Heck und Tran wurden von seinem Vater, Meister Tran, diszipliniert geschult. Dieser etablierte nämlich Vovinam in den 1970er Jahren in Deutschland. Bisher fehle es jedoch an Aufmerksamkeit für die 1938 in Vietnam gegründete Sportart, die aus mehreren Arten von Kampfsportkünsten bestehe. "Es ist noch keine olympische Disziplin. Aber in den USA, Europa, Asien und seit neuestem in Afrika gewinnt es an Bekanntheit."

Auf die Frage nach Kampfsportverletzungen antwortet Heck knapp, er habe sich nie ernsthaft verletzt. "Die Technik, wie man richtig fällt etc. lernt man gleich in den ersten Unterrichtsstunden." Am besten gefällt ihm dabei der starke Einsatz von Waffen. "Im Vergleich zu Taekwon-Do oder beim körpernahen Judo hat Vovinam keine Spezialisierungen. Das fasziniert mich und ist sehr effektiv", sagt Heck konzentriert, den Arm locker über eine Stuhllehne gelegt. Hart und Weich. Die Gegensätze vereint in einem Ganzen werden deutlicher. Er erscheint trotz dieser Gegensätzlichkeit sehr authentisch. Die Kampfsport-Tugenden prägen.

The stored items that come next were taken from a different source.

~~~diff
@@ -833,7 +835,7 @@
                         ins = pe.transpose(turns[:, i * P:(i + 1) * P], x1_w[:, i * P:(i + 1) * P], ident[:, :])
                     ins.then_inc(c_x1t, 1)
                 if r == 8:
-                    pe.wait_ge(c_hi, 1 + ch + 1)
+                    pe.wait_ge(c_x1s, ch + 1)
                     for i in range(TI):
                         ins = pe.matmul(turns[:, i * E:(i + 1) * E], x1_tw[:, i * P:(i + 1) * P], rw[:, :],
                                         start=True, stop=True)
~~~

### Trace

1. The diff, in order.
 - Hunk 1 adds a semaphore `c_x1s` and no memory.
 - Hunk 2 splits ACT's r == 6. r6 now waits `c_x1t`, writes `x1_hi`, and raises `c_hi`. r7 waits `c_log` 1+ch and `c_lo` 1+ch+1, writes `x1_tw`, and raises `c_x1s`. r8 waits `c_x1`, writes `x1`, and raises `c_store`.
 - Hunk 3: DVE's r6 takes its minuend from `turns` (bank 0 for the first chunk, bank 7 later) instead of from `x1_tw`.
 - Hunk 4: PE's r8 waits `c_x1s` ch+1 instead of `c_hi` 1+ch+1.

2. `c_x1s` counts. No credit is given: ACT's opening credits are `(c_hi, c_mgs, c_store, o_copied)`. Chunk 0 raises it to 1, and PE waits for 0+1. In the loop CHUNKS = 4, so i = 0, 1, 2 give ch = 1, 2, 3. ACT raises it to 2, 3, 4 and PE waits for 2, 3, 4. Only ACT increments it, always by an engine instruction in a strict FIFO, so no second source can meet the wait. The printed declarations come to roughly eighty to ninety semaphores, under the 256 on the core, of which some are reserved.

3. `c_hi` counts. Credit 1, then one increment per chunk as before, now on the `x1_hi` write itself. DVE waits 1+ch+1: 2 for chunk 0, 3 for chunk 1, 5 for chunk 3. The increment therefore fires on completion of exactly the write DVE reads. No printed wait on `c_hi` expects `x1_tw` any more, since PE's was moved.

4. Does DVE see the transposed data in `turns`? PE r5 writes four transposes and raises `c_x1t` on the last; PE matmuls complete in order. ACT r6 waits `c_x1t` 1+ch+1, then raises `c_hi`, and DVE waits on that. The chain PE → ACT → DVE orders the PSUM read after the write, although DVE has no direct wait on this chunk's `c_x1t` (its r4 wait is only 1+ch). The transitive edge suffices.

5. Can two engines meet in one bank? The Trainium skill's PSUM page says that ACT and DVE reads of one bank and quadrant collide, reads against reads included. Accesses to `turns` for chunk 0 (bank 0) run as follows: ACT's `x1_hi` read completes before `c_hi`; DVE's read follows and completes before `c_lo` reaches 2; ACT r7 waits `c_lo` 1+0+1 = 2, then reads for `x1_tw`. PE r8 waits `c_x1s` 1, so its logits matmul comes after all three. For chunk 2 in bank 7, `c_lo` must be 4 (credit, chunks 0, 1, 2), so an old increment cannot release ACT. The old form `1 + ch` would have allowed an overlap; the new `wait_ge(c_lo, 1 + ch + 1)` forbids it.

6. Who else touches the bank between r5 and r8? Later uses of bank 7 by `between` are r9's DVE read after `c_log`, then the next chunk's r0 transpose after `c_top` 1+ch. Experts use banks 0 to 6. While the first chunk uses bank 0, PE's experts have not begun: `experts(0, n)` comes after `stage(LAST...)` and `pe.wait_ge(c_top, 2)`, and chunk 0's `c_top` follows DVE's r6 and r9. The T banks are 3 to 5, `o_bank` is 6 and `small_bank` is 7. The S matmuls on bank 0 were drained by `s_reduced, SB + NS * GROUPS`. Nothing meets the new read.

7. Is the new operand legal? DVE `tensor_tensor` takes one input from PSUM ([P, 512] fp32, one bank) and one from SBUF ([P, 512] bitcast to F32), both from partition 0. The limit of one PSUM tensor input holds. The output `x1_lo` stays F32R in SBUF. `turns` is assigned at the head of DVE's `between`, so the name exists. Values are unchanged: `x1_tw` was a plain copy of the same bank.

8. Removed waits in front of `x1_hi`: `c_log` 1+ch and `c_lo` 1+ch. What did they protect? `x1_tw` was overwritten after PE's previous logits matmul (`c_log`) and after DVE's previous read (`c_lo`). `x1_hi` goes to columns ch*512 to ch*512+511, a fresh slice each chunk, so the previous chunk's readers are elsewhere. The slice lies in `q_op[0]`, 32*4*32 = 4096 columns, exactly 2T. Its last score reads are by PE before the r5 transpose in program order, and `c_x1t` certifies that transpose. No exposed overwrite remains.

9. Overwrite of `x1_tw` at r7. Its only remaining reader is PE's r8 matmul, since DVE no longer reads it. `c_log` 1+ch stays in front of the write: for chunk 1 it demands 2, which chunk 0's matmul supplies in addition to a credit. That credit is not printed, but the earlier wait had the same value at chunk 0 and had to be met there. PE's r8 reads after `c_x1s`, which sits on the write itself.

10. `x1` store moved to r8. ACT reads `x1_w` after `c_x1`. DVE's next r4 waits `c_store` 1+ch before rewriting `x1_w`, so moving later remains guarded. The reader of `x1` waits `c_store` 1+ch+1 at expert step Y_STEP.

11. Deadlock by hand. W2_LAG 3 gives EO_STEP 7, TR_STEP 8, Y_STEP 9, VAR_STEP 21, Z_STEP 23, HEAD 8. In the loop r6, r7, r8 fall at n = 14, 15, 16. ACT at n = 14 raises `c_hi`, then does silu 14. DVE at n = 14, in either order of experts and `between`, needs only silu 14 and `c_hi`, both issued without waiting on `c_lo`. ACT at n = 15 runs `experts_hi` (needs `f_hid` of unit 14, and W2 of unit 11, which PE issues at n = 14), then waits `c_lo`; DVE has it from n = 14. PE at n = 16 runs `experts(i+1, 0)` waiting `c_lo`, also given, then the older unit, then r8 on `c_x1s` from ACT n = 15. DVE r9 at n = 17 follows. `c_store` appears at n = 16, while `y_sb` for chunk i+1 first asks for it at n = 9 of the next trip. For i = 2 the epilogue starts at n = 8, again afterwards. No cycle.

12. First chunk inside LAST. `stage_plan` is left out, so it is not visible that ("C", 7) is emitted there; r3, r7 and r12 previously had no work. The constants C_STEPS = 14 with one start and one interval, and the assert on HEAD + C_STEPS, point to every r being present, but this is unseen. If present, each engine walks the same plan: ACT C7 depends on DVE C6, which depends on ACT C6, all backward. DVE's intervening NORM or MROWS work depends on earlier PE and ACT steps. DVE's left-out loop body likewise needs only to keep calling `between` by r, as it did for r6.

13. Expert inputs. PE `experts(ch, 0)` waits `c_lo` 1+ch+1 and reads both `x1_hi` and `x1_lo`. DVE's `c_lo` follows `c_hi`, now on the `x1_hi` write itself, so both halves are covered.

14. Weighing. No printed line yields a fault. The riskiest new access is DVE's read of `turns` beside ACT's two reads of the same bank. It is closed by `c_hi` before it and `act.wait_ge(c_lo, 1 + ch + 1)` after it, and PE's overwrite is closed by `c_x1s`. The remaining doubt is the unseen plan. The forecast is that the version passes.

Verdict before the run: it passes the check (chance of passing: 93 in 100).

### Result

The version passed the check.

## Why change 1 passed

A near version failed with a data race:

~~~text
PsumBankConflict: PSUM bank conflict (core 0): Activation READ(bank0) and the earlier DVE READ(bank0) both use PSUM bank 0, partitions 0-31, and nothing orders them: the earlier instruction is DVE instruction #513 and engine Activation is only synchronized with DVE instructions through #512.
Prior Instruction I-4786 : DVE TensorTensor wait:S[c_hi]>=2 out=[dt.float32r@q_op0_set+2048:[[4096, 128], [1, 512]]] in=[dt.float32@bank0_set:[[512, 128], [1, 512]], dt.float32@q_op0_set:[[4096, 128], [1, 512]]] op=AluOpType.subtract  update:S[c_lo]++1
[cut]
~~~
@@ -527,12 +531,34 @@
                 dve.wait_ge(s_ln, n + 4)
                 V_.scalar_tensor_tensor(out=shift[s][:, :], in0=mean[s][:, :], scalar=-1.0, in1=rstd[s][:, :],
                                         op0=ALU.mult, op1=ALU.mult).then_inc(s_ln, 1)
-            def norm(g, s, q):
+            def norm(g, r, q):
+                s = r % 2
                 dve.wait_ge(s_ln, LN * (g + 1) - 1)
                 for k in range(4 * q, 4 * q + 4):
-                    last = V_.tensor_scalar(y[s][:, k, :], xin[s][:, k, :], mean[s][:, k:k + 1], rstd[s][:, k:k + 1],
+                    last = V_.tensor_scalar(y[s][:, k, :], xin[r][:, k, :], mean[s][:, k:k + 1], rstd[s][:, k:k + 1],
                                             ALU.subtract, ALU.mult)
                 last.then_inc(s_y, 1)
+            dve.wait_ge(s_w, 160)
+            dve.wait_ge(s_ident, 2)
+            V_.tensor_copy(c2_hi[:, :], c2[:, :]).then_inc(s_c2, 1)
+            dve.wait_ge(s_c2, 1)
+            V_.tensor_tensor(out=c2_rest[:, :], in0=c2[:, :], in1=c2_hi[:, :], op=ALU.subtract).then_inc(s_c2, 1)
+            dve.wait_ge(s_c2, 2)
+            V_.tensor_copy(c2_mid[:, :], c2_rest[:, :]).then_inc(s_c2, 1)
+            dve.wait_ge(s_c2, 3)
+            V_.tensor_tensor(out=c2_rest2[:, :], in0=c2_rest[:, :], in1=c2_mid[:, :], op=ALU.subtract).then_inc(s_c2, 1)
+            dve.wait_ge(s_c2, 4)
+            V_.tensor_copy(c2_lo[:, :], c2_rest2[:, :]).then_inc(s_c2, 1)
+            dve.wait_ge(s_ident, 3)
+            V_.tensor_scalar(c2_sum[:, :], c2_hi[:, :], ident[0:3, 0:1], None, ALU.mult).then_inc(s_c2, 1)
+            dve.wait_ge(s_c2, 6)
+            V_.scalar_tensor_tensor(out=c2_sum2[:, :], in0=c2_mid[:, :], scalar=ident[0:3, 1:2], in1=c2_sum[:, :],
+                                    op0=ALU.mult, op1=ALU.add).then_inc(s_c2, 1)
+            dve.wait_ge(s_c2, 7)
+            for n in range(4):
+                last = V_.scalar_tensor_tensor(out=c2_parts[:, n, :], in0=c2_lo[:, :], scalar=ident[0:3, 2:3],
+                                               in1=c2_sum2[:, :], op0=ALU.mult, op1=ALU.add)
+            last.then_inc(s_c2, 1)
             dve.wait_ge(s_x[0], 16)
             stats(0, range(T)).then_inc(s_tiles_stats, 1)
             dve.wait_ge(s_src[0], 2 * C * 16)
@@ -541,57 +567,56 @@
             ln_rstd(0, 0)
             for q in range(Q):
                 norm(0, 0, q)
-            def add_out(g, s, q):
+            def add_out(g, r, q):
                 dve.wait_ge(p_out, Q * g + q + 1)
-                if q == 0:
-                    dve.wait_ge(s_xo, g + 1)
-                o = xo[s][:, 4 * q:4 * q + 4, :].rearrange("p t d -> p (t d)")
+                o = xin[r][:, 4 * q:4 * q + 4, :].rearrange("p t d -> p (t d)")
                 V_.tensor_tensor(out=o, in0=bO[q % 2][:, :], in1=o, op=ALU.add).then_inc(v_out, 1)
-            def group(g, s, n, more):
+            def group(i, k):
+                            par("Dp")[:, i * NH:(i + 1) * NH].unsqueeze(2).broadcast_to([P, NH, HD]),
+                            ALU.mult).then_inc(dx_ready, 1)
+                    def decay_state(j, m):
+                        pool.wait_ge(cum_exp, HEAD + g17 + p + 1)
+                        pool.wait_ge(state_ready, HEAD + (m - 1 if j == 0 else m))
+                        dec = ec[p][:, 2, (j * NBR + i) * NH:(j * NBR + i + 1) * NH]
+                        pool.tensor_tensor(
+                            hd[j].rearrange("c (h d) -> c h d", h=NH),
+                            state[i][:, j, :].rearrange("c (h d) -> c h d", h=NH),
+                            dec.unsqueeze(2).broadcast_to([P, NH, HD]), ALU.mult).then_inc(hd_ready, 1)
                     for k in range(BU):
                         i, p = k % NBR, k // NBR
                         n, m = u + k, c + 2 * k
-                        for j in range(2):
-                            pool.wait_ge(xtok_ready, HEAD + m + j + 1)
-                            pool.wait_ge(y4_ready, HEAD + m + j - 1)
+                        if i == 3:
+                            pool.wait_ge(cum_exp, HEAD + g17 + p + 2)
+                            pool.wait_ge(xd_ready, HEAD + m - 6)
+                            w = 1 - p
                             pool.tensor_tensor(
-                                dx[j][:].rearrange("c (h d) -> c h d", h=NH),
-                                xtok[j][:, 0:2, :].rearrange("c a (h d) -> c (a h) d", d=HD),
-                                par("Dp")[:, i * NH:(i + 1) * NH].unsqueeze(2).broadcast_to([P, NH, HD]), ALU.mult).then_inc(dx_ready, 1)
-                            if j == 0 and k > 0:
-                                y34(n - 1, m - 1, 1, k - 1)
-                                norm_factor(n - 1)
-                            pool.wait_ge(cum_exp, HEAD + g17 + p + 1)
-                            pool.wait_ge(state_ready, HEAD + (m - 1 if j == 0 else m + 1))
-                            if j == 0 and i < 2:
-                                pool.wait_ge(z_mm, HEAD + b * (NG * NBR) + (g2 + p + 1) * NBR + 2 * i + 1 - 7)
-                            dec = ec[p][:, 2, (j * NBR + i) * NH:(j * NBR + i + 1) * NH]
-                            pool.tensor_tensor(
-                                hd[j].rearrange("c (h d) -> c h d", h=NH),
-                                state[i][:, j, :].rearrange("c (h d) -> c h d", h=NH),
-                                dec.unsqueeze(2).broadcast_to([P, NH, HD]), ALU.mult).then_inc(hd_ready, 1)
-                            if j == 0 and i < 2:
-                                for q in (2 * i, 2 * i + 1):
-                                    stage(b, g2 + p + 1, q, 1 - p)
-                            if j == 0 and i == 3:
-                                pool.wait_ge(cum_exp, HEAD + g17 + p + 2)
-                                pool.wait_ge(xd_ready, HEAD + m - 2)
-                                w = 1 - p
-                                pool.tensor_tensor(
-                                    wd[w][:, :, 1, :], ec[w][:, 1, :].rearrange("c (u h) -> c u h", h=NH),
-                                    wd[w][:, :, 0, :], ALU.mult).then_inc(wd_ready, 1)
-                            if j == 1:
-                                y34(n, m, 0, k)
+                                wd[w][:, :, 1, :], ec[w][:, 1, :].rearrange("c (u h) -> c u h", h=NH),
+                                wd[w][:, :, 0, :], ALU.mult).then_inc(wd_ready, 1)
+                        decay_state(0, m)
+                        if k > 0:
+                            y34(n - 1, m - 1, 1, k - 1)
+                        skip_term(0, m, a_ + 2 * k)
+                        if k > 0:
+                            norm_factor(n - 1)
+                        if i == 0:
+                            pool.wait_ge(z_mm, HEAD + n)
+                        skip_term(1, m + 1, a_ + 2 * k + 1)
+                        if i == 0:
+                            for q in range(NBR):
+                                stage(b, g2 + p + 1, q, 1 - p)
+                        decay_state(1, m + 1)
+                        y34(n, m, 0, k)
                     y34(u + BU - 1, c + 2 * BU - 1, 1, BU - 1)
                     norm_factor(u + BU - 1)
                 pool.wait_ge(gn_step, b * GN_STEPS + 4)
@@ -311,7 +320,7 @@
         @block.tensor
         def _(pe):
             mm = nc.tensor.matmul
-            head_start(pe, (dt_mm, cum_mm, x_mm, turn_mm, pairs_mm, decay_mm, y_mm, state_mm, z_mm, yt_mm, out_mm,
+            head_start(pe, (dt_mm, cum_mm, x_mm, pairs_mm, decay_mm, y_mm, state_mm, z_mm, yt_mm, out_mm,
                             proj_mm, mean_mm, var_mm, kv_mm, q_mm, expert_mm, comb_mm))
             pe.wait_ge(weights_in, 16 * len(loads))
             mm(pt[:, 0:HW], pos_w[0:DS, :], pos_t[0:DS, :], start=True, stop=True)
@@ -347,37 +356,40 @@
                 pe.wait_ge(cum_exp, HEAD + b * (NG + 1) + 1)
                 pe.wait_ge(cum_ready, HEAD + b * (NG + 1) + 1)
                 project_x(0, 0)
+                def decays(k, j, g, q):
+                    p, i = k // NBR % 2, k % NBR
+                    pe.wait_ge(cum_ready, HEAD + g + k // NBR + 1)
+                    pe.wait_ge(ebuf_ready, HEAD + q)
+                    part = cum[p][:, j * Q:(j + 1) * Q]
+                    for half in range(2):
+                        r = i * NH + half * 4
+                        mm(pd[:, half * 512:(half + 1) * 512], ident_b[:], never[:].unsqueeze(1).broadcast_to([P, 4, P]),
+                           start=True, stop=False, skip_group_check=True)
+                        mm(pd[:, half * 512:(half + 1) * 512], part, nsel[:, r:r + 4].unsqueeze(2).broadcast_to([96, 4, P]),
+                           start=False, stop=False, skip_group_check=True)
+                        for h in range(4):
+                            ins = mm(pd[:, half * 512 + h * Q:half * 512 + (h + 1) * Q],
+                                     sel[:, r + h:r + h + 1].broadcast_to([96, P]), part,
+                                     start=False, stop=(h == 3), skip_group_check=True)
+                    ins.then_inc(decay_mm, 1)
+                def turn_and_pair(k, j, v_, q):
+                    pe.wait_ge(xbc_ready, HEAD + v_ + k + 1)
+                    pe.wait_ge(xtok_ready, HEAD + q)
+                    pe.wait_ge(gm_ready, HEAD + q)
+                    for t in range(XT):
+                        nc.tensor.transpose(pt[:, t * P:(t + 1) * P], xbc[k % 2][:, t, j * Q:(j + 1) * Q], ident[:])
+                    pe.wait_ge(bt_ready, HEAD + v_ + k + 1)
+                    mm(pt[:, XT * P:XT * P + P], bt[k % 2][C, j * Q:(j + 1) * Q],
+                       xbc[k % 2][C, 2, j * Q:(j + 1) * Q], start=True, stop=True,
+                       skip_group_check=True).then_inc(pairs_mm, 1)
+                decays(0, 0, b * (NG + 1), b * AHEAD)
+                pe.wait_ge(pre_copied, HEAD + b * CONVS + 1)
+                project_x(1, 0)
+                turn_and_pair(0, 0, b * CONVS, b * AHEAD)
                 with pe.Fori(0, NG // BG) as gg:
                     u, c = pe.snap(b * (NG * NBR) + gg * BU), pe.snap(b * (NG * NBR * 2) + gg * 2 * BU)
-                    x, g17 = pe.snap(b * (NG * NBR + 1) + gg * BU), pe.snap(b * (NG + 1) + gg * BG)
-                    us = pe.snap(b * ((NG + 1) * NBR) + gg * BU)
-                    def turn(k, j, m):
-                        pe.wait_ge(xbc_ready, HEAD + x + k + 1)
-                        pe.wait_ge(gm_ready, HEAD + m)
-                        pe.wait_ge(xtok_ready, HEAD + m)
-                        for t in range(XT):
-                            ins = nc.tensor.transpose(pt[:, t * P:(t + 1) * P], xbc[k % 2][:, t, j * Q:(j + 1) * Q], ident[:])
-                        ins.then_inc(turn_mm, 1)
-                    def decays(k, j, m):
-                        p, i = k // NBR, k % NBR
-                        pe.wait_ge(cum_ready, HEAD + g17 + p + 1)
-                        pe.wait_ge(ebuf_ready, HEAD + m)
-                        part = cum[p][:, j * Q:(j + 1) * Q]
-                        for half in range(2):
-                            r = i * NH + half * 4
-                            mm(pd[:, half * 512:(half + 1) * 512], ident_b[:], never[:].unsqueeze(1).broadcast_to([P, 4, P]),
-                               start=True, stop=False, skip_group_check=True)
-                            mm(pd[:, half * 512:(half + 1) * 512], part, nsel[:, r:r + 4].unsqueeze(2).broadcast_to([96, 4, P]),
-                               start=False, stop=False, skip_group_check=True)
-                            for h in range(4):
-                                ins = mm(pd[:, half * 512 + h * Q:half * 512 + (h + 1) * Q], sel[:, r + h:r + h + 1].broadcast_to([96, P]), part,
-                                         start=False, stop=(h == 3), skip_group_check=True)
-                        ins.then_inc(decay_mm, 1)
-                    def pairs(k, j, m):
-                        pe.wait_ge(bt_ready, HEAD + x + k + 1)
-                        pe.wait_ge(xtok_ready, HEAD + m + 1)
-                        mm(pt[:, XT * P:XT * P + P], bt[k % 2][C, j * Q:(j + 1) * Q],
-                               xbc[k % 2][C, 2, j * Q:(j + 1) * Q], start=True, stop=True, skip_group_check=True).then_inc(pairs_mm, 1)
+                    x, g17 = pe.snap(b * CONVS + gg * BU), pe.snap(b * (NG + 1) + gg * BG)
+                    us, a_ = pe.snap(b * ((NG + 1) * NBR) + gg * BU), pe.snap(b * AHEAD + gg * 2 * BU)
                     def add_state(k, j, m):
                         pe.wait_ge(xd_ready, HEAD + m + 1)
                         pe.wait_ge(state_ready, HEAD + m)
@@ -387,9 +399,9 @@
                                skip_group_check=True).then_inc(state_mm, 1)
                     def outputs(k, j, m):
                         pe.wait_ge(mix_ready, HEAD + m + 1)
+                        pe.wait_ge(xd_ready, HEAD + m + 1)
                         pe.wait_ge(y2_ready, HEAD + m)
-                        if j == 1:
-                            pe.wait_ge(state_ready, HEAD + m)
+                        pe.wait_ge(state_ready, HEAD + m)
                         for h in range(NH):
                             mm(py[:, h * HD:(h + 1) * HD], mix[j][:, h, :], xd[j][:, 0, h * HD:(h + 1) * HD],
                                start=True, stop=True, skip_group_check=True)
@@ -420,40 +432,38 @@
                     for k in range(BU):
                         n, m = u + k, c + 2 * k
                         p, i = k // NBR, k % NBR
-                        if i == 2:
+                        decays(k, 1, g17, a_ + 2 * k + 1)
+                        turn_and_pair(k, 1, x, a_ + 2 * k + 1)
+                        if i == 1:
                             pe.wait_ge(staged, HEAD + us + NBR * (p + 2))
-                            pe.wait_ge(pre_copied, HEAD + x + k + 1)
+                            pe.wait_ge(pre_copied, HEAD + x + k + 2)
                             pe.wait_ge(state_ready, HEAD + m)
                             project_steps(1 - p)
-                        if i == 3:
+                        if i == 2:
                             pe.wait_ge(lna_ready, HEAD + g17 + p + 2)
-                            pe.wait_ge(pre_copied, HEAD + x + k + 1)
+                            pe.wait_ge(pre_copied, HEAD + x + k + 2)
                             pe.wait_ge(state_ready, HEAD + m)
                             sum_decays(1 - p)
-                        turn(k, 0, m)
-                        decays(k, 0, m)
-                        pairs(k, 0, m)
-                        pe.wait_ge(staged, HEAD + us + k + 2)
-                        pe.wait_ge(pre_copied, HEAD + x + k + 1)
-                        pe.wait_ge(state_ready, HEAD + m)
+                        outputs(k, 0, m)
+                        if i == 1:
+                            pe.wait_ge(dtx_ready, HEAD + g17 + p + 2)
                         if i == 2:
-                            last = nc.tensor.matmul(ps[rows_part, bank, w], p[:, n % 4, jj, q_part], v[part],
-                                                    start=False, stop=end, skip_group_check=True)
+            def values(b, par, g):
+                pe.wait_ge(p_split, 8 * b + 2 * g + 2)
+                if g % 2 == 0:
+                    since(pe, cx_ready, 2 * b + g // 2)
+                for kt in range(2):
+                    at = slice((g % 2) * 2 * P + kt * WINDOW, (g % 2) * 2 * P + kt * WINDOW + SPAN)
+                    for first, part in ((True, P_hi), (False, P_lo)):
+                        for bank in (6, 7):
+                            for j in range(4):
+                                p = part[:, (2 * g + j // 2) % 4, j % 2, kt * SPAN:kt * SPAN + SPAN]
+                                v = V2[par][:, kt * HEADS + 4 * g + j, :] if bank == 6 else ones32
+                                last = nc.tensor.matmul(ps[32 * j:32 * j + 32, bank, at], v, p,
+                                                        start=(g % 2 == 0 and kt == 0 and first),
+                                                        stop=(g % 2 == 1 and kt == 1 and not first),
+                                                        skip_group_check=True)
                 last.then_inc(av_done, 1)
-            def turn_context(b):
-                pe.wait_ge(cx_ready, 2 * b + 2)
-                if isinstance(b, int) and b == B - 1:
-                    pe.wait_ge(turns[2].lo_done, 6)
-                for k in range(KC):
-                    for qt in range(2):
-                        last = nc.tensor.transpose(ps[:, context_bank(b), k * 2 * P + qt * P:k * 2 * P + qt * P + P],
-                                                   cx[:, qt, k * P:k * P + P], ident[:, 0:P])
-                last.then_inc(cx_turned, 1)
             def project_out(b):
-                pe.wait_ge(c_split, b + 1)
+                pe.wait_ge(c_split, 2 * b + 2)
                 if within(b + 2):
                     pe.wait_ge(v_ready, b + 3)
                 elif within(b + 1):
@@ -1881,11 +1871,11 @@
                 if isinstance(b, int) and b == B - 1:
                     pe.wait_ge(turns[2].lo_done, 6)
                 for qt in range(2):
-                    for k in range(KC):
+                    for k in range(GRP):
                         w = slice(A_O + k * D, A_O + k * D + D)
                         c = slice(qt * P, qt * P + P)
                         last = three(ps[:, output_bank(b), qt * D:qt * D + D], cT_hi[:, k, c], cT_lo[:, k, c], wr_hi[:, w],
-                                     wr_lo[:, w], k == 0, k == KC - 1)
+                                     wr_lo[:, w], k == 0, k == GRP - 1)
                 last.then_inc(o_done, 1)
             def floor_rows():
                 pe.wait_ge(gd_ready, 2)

Zudem herrsche stets Kollegialität und Respekt. Man gratuliere den Tuniergewinnern. Heck holte dieses Jahr in der Disziplin Halsscheren, Don Chan, den Titel. "Klar kommt es vor, dass wir mal keine Lust haben zu trainieren. Wir motivieren uns aber gegenseitig. Danach leiden wir gemeinsam an Muskelkater." Ab und zu wird ein freier Tag eingeplant, Ruhephasen seien bei bis zu 20 Trainingsstunden pro Woche wichtig. Dazu gehören neben dem Technik- auch Konditions- und Krafttraining.

Studiert Medizin

"Hauptberuflich bleibe ich aber Medizinstudent. Ich sehe mich nicht als Leistungssportler. Vovinam ist ein Hobby", erklärt Heck. Familie und Freunde unterstützen den Kampfsportler dabei. Er gesteht: "Natürlich gehe ich auch mal Feiern und abends aus." Dabei erinnert sich Heck an eine brenzlige Situation nach einer Partynacht: "Ein betrunkener Mexikaner hat mich grundlos angegriffen. Da habe ich ihn auf den Rücken gelegt. Natürlich so, dass er sich nicht verletzte." Prinzipiell vermeiden Kampfsportler Konflikte, nur in Situationen der Selbstverteidigung werden sie aktiv. Dies bringt Heck seit vier Jahren auch seinen Schülern in Trainingsstunden bei. "Man lernt Respekt, Ruhe und eine gewisse, innere Haltung. Es ist nicht autoritär, aber es gibt eine Autorität."

Am Ende gibt der Europameister zu: "Der Tag könnte mehr Stunden haben." Ein Wunsch, der sich nicht erfüllen lässt. Was jedoch im Möglichen ist: Das Ziel 2013 bei der Vovinam-Weltmeisterschaft in Paris dabei zu sein. Heck fügt mit einem Funkeln in den Augen hinzu: "Dabei wäre es ein großartiger Erfolg, überhaupt eine Medaille für das deutsche Team zu holen!"